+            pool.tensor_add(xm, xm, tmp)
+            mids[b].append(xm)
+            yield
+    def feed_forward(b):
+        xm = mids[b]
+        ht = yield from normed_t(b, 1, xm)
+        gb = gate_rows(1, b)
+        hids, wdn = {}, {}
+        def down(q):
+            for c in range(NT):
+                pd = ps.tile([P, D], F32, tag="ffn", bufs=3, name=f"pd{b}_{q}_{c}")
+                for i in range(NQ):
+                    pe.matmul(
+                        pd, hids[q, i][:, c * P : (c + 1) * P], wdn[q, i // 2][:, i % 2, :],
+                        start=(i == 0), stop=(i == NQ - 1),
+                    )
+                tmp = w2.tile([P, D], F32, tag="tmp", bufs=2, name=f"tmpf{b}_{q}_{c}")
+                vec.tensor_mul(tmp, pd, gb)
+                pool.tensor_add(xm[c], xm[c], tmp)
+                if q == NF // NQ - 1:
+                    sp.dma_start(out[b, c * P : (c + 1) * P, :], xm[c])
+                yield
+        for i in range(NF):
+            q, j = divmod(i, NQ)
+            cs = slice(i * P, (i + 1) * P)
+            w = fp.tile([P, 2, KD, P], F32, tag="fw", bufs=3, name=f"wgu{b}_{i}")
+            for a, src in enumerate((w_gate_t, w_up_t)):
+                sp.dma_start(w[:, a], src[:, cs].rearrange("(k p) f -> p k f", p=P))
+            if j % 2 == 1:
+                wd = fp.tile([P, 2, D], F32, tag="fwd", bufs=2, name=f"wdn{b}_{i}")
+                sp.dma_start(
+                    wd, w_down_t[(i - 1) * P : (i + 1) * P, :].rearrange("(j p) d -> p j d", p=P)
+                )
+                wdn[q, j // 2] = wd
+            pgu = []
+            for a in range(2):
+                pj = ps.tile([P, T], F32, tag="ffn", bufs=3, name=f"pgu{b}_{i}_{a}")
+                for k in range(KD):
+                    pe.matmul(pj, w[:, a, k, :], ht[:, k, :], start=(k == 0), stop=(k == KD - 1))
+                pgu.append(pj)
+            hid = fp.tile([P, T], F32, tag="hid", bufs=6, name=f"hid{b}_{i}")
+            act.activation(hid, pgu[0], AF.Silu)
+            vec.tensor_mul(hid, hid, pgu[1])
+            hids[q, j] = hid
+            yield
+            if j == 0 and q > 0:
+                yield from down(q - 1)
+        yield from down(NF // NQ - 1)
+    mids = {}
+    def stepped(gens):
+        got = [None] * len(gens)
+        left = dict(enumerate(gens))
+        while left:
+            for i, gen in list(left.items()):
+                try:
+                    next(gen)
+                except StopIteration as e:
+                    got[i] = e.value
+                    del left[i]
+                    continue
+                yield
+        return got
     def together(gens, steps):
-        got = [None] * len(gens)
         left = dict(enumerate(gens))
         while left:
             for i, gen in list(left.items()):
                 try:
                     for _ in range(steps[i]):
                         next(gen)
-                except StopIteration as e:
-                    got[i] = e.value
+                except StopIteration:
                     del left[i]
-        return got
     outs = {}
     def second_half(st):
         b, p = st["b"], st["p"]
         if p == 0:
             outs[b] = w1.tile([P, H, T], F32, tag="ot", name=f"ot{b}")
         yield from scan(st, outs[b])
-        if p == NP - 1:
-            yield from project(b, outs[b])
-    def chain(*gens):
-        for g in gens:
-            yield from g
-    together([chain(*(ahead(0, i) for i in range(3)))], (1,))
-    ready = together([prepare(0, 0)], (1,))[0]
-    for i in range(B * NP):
***
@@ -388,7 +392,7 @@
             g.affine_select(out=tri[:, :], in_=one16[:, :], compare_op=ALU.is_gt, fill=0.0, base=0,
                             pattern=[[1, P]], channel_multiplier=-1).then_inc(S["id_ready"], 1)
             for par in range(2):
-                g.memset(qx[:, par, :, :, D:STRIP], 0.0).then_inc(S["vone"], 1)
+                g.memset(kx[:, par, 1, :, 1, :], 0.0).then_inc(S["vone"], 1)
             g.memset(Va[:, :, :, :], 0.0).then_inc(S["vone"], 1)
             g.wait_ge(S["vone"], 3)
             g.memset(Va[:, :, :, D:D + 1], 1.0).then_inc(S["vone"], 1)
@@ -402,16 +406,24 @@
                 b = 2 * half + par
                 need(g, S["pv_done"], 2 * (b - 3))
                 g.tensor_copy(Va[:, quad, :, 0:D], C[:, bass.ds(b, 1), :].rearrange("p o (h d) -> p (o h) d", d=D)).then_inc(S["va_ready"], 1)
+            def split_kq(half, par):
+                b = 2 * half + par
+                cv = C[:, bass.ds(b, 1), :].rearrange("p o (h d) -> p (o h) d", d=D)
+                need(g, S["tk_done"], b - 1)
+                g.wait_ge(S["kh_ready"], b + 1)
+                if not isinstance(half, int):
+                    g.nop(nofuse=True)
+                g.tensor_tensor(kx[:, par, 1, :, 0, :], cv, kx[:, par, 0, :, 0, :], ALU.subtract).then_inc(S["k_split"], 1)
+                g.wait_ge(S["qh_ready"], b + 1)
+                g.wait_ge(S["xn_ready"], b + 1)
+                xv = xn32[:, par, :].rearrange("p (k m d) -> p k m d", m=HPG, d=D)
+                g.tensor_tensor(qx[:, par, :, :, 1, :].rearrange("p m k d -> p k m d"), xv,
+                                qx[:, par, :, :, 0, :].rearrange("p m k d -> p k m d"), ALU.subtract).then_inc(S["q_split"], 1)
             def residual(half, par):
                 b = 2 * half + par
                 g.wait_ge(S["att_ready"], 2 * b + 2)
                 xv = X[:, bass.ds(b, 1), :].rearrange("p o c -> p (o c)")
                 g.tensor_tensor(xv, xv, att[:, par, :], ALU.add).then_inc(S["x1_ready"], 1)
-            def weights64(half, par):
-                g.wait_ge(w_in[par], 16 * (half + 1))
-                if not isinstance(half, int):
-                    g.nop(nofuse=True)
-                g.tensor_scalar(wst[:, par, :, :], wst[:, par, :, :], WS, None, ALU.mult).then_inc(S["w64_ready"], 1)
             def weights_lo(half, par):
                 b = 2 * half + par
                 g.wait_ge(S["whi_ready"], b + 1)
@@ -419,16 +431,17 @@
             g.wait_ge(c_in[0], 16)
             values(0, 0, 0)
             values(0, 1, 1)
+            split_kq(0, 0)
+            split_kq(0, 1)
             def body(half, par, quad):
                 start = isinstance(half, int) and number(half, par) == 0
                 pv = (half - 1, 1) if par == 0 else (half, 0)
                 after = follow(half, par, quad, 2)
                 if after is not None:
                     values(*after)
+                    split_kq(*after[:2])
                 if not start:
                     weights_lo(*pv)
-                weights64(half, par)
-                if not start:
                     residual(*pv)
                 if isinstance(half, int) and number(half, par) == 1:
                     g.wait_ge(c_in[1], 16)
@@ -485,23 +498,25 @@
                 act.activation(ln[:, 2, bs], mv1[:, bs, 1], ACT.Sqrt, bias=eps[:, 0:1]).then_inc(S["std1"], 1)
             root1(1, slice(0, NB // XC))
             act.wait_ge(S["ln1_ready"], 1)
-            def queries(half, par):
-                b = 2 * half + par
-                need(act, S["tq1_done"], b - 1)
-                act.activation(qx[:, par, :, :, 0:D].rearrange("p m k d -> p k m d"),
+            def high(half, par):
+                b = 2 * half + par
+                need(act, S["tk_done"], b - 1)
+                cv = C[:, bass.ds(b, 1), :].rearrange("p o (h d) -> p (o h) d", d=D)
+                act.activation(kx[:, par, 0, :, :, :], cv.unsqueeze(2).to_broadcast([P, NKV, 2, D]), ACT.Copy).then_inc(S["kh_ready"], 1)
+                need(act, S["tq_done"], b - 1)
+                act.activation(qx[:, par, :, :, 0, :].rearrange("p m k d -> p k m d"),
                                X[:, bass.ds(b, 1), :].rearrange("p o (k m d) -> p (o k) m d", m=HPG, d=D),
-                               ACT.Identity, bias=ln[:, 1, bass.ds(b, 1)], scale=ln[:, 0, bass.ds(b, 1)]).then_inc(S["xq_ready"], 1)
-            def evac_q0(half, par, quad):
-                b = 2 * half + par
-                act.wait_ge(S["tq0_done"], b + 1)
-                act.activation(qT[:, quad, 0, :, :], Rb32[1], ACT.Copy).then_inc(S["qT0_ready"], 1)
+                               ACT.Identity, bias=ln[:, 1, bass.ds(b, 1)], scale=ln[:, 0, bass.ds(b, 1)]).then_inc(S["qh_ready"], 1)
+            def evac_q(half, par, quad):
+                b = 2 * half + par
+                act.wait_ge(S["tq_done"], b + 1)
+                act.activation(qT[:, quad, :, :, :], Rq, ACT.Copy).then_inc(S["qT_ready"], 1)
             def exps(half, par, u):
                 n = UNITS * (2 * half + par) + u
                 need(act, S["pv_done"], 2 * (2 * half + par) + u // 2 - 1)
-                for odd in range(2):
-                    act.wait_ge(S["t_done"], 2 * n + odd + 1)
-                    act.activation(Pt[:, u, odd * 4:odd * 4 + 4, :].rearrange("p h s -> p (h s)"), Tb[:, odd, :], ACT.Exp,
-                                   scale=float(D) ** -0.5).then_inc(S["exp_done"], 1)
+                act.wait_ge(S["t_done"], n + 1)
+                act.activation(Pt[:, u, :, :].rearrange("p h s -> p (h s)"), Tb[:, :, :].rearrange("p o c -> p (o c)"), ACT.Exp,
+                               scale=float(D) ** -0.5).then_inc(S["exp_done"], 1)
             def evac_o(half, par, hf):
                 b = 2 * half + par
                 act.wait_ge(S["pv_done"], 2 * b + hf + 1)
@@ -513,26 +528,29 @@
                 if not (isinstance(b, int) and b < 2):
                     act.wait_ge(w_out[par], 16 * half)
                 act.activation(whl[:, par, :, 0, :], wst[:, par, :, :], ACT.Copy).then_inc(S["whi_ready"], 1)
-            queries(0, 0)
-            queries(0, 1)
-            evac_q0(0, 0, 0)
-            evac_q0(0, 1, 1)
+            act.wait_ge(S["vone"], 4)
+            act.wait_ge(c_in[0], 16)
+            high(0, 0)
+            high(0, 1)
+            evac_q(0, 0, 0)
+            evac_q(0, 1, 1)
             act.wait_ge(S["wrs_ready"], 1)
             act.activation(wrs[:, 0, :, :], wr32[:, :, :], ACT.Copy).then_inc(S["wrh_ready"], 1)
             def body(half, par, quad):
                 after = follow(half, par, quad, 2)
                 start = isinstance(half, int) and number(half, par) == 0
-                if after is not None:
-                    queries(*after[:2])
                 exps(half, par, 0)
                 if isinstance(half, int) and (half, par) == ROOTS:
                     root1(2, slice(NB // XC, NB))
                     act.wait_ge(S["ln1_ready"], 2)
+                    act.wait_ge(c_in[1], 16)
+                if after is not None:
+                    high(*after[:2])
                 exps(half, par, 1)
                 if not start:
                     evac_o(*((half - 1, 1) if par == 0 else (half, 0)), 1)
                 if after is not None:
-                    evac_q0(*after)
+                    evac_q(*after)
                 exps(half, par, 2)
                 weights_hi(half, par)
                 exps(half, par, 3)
***
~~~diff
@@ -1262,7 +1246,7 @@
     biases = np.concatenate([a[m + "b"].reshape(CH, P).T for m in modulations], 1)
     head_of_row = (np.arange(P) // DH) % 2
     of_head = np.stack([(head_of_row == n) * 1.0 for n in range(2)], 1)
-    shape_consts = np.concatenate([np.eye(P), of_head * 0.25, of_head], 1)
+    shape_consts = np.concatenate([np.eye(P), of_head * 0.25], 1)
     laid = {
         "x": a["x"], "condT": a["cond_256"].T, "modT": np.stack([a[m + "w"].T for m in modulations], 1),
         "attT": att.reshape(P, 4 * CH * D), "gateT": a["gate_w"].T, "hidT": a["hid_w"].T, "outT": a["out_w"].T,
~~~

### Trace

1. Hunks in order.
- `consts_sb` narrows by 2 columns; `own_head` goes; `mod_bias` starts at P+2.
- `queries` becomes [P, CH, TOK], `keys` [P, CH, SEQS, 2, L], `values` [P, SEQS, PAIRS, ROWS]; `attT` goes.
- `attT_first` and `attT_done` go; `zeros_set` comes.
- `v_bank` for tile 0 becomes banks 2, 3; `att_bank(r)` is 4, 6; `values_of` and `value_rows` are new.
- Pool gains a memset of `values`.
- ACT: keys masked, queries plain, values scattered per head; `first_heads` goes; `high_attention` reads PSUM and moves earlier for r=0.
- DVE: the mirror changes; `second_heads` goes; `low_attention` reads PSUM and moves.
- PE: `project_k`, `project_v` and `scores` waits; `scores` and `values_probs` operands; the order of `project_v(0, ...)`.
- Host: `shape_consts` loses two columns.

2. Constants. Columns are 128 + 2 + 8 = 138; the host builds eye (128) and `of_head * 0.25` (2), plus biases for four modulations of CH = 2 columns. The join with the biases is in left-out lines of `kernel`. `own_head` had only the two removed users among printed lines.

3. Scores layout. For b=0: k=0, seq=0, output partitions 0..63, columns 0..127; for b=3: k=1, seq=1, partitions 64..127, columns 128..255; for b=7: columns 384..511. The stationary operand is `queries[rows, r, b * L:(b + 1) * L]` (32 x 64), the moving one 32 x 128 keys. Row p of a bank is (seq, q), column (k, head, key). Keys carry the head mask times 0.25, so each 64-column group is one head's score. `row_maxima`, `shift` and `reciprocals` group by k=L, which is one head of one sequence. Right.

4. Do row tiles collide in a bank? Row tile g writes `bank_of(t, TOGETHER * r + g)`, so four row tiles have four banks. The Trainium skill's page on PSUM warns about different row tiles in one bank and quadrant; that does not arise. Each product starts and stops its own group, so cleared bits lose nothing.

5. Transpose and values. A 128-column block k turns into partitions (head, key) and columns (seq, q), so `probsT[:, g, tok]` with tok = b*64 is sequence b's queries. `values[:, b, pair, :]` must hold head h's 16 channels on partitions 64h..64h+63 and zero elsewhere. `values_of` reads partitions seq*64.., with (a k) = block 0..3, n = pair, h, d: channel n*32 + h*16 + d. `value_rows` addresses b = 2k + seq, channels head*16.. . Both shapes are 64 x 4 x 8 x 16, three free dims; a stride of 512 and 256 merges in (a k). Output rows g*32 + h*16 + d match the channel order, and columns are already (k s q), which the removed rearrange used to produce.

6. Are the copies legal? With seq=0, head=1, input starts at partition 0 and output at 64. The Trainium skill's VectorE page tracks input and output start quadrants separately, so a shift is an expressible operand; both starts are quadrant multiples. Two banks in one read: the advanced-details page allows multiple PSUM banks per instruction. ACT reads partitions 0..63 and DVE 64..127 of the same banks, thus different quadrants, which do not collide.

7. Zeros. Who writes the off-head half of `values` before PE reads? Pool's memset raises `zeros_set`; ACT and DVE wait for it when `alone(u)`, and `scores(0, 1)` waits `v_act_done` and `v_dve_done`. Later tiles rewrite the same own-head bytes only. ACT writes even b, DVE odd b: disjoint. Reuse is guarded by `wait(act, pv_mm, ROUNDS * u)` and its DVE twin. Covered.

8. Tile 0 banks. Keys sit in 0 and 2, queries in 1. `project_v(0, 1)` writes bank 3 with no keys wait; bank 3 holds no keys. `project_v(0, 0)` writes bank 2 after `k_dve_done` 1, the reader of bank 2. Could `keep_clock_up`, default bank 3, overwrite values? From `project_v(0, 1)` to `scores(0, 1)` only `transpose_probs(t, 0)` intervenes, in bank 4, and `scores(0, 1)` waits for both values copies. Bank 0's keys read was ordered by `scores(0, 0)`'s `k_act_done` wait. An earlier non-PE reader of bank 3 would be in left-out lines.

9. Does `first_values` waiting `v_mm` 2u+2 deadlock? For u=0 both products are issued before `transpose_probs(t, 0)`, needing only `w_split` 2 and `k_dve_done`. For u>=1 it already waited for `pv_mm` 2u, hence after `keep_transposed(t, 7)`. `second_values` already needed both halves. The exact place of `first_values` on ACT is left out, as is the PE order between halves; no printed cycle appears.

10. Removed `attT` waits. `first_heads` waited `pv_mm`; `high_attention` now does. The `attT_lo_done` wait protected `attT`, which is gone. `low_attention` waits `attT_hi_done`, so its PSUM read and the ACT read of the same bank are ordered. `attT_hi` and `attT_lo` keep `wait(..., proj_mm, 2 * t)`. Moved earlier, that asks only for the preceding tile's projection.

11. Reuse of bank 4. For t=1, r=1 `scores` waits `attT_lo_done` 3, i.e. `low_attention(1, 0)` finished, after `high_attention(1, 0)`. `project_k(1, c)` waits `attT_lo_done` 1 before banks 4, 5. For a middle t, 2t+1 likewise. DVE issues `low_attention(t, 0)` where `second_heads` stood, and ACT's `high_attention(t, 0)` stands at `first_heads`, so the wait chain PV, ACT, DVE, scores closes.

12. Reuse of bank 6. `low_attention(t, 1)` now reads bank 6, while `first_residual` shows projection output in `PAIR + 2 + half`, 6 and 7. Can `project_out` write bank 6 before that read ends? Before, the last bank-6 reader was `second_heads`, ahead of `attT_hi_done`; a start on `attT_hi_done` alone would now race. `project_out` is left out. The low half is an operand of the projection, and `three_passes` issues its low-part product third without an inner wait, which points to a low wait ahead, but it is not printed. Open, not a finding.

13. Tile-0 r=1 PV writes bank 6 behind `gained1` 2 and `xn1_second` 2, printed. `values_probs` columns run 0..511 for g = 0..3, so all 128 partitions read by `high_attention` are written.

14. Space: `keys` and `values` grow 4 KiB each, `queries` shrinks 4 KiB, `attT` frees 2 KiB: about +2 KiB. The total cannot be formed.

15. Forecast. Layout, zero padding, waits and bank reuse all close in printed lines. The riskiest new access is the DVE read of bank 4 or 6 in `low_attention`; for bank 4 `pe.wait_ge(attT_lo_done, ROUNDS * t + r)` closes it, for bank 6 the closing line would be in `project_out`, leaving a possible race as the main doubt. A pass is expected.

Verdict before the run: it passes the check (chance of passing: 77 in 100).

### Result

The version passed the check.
***
**Exercise:** Could you transcribe the entries above word for word, from the line with "- Pool gains" down to the line with "loses two columns.", keeping both?

**Output:**
- Pool gains a memset of `values`.
- ACT: keys masked, queries plain, values scattered per head; `first_heads` goes; `high_attention` reads PSUM and moves earlier for r=0.
- DVE: the mirror changes; `second_heads` goes; `low_attention` reads PSUM and moves.
- PE: `project_k`, `project_v` and `scores` waits; `scores` and `values_probs` operands; the order of `project_v(0, ...)`.
- Host: `shape_consts` loses two columns.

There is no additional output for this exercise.